Regulation
How clear and effective crypto regulations were born
The development of blockchain-based digital assets and the multi-trillion dollar market that has formed around them has proven to be a significant challenge for global lawmakers and regulators.
The digital economy continues to advance, making it urgent to create an appropriate legal framework that strikes a balance between promoting innovation and maintaining the integrity of our financial system.
The key to achieving balanced rules and regulations is for good faith actors to follow the rules where they are clear and push for clarity where they are opaque, while ensuring that industry players and regulators work together to create a strong framework that promotes innovation and protects consumers.
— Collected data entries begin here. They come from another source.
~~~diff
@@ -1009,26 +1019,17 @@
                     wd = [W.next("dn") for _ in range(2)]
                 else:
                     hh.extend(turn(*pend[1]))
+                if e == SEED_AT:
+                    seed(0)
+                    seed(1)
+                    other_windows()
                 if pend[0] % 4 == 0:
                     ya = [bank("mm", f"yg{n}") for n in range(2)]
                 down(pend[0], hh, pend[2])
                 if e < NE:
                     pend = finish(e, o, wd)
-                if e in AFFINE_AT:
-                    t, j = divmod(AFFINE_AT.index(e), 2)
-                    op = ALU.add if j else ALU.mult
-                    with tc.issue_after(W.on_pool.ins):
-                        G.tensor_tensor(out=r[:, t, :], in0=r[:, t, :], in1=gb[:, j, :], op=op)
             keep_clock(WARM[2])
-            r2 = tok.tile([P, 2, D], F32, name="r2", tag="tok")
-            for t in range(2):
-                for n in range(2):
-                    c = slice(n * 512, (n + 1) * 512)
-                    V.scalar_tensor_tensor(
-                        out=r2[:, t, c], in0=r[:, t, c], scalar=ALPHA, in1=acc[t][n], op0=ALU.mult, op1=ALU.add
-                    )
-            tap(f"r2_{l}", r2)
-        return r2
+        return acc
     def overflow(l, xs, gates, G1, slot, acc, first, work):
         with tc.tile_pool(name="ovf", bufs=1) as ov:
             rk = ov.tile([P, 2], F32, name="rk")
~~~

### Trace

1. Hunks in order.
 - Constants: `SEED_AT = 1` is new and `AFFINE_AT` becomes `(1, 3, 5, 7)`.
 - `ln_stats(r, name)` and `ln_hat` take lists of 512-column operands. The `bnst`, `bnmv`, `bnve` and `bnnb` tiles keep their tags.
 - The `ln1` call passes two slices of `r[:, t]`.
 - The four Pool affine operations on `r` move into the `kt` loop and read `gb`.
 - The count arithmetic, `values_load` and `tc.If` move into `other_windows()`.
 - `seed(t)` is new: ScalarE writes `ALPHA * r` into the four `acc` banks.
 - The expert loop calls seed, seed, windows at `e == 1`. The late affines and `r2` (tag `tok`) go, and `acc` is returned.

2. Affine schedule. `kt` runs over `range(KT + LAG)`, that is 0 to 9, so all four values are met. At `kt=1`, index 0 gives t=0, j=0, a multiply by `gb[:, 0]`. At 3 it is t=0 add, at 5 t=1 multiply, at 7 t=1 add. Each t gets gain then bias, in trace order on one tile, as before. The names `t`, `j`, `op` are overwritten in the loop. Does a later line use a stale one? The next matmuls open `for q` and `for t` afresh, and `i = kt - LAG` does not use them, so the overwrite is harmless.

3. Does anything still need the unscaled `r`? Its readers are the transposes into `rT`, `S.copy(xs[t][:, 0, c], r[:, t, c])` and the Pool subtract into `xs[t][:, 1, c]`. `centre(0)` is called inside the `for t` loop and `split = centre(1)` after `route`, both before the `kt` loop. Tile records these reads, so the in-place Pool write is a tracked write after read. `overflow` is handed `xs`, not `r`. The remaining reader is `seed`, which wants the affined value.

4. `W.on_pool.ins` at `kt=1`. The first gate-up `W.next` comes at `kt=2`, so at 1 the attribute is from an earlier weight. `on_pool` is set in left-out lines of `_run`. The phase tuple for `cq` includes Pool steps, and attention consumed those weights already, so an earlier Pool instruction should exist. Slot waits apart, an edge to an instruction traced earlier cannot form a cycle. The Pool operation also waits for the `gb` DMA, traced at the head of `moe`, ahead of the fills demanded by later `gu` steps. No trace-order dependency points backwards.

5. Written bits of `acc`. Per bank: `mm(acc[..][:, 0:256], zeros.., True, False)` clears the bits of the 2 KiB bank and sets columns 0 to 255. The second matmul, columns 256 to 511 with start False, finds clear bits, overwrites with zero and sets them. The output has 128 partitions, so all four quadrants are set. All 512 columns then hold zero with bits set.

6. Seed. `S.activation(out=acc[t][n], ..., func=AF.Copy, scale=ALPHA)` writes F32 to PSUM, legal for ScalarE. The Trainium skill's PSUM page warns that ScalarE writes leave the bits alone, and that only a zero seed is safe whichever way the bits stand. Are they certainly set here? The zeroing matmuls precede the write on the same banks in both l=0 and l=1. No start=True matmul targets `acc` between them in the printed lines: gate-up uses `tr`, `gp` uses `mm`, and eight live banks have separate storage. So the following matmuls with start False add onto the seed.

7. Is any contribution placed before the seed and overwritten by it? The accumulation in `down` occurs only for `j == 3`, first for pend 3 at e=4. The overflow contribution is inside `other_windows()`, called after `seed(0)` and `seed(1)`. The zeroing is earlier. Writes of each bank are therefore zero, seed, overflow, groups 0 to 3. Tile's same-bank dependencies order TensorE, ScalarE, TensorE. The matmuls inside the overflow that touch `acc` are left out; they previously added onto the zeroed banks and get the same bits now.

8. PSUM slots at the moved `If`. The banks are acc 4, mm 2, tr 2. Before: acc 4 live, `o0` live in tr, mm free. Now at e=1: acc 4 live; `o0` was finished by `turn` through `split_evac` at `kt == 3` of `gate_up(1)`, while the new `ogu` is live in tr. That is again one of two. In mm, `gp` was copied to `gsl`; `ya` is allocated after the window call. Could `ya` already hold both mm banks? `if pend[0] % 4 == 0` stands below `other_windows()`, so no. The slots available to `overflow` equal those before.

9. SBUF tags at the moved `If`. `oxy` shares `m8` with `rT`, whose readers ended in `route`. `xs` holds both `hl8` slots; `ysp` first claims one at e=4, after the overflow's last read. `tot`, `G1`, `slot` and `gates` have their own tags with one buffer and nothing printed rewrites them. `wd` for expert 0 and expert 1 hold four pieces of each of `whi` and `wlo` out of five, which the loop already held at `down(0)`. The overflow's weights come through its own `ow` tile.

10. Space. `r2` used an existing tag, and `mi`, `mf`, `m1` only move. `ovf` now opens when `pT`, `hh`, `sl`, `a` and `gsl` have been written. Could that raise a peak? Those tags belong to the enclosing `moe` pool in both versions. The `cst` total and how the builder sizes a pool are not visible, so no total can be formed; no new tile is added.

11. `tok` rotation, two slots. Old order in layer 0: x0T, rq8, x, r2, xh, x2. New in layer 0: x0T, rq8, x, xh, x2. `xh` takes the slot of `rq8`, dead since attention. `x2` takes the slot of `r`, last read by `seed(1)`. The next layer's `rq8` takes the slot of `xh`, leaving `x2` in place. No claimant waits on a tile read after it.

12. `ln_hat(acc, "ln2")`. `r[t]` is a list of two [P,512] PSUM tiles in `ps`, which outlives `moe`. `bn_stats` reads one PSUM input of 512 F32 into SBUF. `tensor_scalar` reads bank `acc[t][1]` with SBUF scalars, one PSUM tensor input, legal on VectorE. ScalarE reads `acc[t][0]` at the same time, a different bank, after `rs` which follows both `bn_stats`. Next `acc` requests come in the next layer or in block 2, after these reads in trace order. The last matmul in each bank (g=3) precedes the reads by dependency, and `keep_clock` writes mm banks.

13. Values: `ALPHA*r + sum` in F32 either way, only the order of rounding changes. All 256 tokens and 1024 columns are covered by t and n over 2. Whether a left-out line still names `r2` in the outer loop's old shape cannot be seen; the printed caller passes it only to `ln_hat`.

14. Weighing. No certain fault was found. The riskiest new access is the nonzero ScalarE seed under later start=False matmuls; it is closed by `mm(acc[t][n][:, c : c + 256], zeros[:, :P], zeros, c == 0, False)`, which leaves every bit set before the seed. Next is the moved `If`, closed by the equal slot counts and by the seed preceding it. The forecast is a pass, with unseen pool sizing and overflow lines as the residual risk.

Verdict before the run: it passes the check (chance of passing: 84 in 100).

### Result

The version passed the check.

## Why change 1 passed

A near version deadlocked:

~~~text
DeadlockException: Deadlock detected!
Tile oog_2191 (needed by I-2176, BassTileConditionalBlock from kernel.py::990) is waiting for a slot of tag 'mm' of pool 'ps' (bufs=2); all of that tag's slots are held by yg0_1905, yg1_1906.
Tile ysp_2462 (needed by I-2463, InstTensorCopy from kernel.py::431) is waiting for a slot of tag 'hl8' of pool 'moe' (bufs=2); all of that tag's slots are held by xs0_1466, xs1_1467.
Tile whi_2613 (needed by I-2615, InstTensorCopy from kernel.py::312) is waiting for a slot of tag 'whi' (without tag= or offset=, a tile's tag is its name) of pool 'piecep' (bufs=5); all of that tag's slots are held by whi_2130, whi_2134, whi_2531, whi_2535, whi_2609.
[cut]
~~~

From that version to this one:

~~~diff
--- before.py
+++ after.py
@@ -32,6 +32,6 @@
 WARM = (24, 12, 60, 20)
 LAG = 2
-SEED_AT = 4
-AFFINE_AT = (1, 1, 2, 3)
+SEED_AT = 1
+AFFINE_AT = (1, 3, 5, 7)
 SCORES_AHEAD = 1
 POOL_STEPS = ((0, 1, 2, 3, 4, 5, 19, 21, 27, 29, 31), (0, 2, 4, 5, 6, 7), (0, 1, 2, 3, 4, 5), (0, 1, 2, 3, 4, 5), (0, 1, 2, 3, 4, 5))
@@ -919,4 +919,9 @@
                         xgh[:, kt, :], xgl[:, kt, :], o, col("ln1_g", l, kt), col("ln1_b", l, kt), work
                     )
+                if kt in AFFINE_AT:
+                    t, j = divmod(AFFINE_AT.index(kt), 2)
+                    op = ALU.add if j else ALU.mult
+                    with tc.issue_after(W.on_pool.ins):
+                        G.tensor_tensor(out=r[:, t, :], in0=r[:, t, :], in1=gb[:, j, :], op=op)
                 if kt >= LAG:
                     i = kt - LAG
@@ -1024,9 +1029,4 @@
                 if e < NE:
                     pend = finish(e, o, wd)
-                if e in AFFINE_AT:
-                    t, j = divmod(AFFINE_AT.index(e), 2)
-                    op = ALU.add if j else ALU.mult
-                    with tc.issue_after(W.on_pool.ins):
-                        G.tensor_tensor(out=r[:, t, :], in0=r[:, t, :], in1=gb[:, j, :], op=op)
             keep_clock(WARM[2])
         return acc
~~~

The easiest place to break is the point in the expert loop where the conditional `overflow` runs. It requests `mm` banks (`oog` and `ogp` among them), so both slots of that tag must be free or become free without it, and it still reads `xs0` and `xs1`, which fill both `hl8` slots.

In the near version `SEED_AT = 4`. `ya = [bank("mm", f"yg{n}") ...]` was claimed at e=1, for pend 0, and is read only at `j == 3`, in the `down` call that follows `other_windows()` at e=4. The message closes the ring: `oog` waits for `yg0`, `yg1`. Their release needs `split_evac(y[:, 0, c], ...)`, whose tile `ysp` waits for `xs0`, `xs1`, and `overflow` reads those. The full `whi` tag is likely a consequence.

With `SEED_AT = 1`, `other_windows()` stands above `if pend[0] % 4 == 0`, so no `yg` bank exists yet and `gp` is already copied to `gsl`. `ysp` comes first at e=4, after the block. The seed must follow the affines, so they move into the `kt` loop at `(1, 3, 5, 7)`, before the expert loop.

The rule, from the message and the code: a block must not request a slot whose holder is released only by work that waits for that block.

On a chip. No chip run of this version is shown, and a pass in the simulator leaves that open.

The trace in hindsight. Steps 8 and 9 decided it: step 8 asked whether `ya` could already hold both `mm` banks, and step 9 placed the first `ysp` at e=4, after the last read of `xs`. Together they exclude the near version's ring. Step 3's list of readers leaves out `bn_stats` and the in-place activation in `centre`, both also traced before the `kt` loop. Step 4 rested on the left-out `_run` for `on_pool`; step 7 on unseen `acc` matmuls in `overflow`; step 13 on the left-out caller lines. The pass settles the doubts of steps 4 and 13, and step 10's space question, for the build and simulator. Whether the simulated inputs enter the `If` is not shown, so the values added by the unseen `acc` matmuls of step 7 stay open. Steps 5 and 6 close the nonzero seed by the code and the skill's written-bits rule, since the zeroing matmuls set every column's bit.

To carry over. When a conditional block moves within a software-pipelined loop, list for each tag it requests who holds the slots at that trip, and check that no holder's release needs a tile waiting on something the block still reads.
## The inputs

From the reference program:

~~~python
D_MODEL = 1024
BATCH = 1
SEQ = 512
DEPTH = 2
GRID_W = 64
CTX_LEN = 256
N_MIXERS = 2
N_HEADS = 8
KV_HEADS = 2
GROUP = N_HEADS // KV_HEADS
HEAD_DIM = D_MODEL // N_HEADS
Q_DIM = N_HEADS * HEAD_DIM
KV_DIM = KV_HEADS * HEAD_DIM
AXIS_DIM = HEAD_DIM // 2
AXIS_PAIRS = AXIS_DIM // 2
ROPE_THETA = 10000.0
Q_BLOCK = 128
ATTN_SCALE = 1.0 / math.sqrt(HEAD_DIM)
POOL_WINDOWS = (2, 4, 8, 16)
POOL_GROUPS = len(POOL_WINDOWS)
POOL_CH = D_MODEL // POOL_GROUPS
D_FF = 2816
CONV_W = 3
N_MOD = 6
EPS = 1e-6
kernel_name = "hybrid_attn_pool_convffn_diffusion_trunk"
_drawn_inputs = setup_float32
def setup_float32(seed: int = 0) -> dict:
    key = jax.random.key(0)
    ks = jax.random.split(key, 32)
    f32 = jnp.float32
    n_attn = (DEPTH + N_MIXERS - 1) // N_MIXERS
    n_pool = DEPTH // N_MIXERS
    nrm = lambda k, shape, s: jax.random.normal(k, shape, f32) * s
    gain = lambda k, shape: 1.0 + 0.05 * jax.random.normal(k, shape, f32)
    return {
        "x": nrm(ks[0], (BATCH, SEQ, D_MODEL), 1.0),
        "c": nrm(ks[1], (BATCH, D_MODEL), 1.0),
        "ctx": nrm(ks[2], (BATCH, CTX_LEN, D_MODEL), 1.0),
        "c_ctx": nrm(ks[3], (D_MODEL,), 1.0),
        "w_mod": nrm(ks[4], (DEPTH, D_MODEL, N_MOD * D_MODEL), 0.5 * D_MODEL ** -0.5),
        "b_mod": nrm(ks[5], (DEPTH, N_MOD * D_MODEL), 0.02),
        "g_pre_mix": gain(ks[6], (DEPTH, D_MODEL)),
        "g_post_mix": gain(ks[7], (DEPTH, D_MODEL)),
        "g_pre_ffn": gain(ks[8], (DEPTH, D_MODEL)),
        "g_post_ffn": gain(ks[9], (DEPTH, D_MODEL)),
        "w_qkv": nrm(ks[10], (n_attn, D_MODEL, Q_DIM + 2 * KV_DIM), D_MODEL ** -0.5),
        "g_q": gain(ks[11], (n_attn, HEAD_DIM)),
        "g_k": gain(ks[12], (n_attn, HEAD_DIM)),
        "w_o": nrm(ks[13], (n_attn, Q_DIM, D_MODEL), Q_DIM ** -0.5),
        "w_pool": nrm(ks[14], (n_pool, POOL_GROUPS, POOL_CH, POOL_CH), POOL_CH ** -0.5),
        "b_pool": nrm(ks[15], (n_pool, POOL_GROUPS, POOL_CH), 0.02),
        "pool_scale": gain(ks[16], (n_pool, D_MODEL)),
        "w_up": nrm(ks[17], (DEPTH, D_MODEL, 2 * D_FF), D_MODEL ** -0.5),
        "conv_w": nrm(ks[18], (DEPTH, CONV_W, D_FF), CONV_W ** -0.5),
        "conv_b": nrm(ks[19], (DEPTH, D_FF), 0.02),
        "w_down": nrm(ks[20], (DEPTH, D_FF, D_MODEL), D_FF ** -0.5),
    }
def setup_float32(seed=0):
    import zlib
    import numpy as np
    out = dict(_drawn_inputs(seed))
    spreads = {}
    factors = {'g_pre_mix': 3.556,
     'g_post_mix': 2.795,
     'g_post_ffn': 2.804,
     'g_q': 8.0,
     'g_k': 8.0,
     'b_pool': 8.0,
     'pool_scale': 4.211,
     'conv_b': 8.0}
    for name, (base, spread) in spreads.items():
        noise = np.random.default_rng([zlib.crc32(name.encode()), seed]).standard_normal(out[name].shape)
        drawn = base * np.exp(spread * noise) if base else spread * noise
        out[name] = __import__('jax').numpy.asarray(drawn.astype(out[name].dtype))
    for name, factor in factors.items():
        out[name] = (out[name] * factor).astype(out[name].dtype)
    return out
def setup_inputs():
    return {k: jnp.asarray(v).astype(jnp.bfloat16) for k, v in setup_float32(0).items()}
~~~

This opinion article is part of CoinDesk State of Crypto Week sponsored by Chainalysis. Zac Townsend is the CEO and co-founder of a Bitcoin-denominated insurance company.
It may seem that the last few years have been anything but productive in accomplishing this mission, but progress is being made nonetheless.
Well-meaning actors within the crypto industry have worked tirelessly to comply with legitimately stated rules while advocating for much-needed clarity in areas where none exists. However, their efforts have historically been met with some hostility from regulators, particularly the U.S. Securities and Exchange Commission (SEC).
The SEC has repeatedly maintained that there is no ambiguity in the rules and that existing laws are effective and clear when applied to digital assets. In the words From SEC Chairman Gary Gensler, “Some in the crypto industry have called for more “guidance” when it comes to crypto tokens. However, over the past five years, the commission has spoken here with a fairly clear voice.
However, for the industry as a whole, including public companies like Coinbase that have done their best to comply with the aforementioned existing rules, the only thing that is clear is that the current framework fails to protect investors and businesses.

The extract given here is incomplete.